* _WORK INSTRUCTION_
Return the data below exactly, but only from the line containing "Result: the version failed with a data race." through the line containing "turned_z(0, 0)", with both of those lines included.

-- Opening Marker --

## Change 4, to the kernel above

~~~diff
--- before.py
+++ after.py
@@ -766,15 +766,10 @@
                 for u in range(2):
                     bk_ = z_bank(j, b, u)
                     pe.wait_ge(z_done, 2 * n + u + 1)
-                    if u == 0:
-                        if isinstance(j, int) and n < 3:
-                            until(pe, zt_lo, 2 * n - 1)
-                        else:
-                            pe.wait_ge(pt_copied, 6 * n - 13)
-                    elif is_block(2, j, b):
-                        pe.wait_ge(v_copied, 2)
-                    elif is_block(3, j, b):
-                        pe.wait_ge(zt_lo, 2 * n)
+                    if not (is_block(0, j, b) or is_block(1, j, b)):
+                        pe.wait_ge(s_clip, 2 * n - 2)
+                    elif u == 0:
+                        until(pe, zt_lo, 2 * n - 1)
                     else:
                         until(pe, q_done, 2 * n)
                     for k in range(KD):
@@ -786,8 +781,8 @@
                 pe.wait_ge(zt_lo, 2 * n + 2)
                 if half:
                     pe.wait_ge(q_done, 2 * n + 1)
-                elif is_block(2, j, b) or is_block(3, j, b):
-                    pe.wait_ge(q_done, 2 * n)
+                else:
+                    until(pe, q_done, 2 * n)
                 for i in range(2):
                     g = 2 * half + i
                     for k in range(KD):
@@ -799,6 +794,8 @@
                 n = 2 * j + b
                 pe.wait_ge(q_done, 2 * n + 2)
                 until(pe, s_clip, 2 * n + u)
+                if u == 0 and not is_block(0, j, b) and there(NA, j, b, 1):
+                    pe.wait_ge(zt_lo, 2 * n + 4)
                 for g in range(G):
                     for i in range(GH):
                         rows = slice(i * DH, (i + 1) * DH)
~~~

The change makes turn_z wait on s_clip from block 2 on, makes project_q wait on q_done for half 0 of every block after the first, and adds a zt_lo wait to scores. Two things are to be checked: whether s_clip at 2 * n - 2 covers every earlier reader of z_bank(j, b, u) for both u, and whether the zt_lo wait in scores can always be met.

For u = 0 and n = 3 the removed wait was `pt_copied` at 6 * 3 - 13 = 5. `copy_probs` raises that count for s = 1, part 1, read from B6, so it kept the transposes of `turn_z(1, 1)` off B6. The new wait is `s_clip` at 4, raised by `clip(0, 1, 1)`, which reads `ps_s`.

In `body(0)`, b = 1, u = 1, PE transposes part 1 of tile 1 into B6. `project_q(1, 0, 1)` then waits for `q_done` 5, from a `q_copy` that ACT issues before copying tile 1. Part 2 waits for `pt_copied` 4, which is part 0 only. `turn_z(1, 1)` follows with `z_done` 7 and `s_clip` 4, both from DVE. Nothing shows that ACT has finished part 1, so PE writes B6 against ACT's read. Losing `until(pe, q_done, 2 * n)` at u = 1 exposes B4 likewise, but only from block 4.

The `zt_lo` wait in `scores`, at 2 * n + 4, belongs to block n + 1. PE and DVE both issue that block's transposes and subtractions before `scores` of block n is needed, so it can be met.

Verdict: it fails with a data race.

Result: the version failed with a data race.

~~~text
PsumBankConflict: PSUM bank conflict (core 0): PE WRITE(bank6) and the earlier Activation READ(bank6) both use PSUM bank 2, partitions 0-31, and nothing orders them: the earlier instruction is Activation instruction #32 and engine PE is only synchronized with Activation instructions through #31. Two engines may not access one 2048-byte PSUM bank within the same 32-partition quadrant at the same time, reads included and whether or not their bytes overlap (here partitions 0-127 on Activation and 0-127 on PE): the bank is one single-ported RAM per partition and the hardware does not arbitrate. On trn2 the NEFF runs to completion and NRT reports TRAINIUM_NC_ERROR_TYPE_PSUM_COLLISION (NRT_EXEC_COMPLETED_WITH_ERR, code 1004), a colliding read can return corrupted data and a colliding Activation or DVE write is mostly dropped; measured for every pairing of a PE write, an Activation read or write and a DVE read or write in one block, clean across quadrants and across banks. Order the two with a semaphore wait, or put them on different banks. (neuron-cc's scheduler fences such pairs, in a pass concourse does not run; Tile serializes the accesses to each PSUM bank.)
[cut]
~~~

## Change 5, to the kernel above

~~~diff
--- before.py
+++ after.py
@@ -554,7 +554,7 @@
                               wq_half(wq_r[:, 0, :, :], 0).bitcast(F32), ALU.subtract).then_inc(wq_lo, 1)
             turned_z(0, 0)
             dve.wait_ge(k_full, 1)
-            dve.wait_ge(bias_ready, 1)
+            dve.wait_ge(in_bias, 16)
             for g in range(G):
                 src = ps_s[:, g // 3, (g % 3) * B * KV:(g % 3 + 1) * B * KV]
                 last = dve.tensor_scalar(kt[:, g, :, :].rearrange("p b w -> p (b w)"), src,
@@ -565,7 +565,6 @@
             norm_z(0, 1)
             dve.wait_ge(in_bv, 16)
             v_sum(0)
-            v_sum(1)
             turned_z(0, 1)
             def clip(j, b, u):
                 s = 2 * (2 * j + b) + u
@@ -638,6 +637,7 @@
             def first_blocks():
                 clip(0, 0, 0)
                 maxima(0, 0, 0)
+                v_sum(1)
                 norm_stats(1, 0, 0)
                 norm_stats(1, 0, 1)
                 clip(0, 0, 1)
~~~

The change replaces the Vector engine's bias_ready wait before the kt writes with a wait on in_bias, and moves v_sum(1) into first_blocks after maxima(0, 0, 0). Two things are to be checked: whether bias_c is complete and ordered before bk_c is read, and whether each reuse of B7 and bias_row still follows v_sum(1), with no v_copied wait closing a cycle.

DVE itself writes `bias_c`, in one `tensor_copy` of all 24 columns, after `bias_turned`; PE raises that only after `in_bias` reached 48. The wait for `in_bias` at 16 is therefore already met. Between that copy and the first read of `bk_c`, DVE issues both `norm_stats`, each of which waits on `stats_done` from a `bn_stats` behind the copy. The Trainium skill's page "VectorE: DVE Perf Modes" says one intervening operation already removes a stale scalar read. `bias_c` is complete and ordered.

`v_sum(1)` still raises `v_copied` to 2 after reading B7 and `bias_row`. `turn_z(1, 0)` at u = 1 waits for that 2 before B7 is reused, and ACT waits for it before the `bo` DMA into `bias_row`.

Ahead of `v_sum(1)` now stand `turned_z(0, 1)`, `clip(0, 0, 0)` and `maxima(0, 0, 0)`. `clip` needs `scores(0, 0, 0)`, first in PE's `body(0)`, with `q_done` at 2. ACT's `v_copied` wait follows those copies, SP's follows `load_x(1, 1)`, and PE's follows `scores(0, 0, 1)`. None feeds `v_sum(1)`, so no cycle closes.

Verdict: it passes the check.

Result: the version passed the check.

-- Closing Marker --

* _ANSWER BOX_
Result: the version failed with a data race.

~~~text
PsumBankConflict: PSUM bank conflict (core 0): PE WRITE(bank6) and the earlier Activation READ(bank6) both use PSUM bank 2, partitions 0-31, and nothing orders them: the earlier instruction is Activation instruction #32 and engine PE is only synchronized with Activation instructions through #31. Two engines may not access one 2048-byte PSUM bank within the same 32-partition quadrant at the same time, reads included and whether or not their bytes overlap (here partitions 0-127 on Activation and 0-127 on PE): the bank is one single-ported RAM per partition and the hardware does not arbitrate. On trn2 the NEFF runs to completion and NRT reports TRAINIUM_NC_ERROR_TYPE_PSUM_COLLISION (NRT_EXEC_COMPLETED_WITH_ERR, code 1004), a colliding read can return corrupted data and a colliding Activation or DVE write is mostly dropped; measured for every pairing of a PE write, an Activation read or write and a DVE read or write in one block, clean across quadrants and across banks. Order the two with a semaphore wait, or put them on different banks. (neuron-cc's scheduler fences such pairs, in a pass concourse does not run; Tile serializes the accesses to each PSUM bank.)
[cut]
~~~

## Change 5, to the kernel above

~~~diff
--- before.py
+++ after.py
@@ -554,7 +554,7 @@
                               wq_half(wq_r[:, 0, :, :], 0).bitcast(F32), ALU.subtract).then_inc(wq_lo, 1)
             turned_z(0, 0)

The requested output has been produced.